A latter-day Jules Verne has devised a plan to make a journey to the centre of the Earth using a nuclear explosion and millions of tons of molten iron.
David Stevenson, from the California Institute of Technology in Pasadena, wants to send a scientific probe to the Earth's core to take seismic measurements that can be beamed back to the surface for analysis.
His suggestion, outlined in a letter to the journal Nature, is being treated seriously by the wider scientific community, which has long complained that it knows more about deep space than the Earth's inner workings.
The probe, launched with the help of a megaton-sized explosion to create a crack in the Earth's crust and lubricated by the molten iron, could reach the Earth's core in less than a week, Dr Stevenson said.

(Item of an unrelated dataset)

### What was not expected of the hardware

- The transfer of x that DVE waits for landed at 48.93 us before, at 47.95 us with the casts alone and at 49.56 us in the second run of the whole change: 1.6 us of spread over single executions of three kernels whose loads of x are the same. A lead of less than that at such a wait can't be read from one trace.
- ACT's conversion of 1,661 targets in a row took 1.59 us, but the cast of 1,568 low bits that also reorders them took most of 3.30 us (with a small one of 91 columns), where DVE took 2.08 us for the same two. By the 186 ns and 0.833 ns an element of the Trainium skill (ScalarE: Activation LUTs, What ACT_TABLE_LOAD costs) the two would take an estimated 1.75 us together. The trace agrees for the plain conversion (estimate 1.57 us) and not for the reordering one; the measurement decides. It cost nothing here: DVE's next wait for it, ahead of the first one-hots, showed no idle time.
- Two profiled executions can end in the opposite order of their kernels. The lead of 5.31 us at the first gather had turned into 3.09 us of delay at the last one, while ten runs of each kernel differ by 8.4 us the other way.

He estimates that the crack would propagate downwards at a speed of about five metres per second to allow the slug of hot metal carrying the grapefruit-sized probe to be propelled by gravity.
"Planetary missions have enhanced our understanding of the Solar System, but no comparable exploratory effort has been directed towards the Earth's interior, where equally fascinating scientific issues are waiting to be investigated," Dr Stevenson said. "We live on the Earth's surface, which divides what is above from what is below ... the part below is crammed with interesting stuff and is mostly unknown, despite its proximity to us."
Although space probes have reached the furthest planets, the deepest drill holes into the ground have penetrated no more than about 6.2 miles into the Earth's crust – a tiny fraction of its total depth.
"This proposal is modest compared with the space programme, and may seem unrealistic only because little effort has been devoted to it. The time has come for action," Dr Stevenson said. The use of a nuclear device to generate a crack – which would close up once the slug of molten iron and its probe passed through – was totally feasible.
He said that a nuclear device of a capability within the range of those currently stockpiled was all that was needed. "The technological challenge of initiating the crack should be less than that posed by the Manhattan Project," Dr Stevenson said.
The main problem is the volume of molten iron needed. Dr Stevenson said it would amount to the total output of all the world's iron foundries working flat out for at least an hour and, possibly, a week.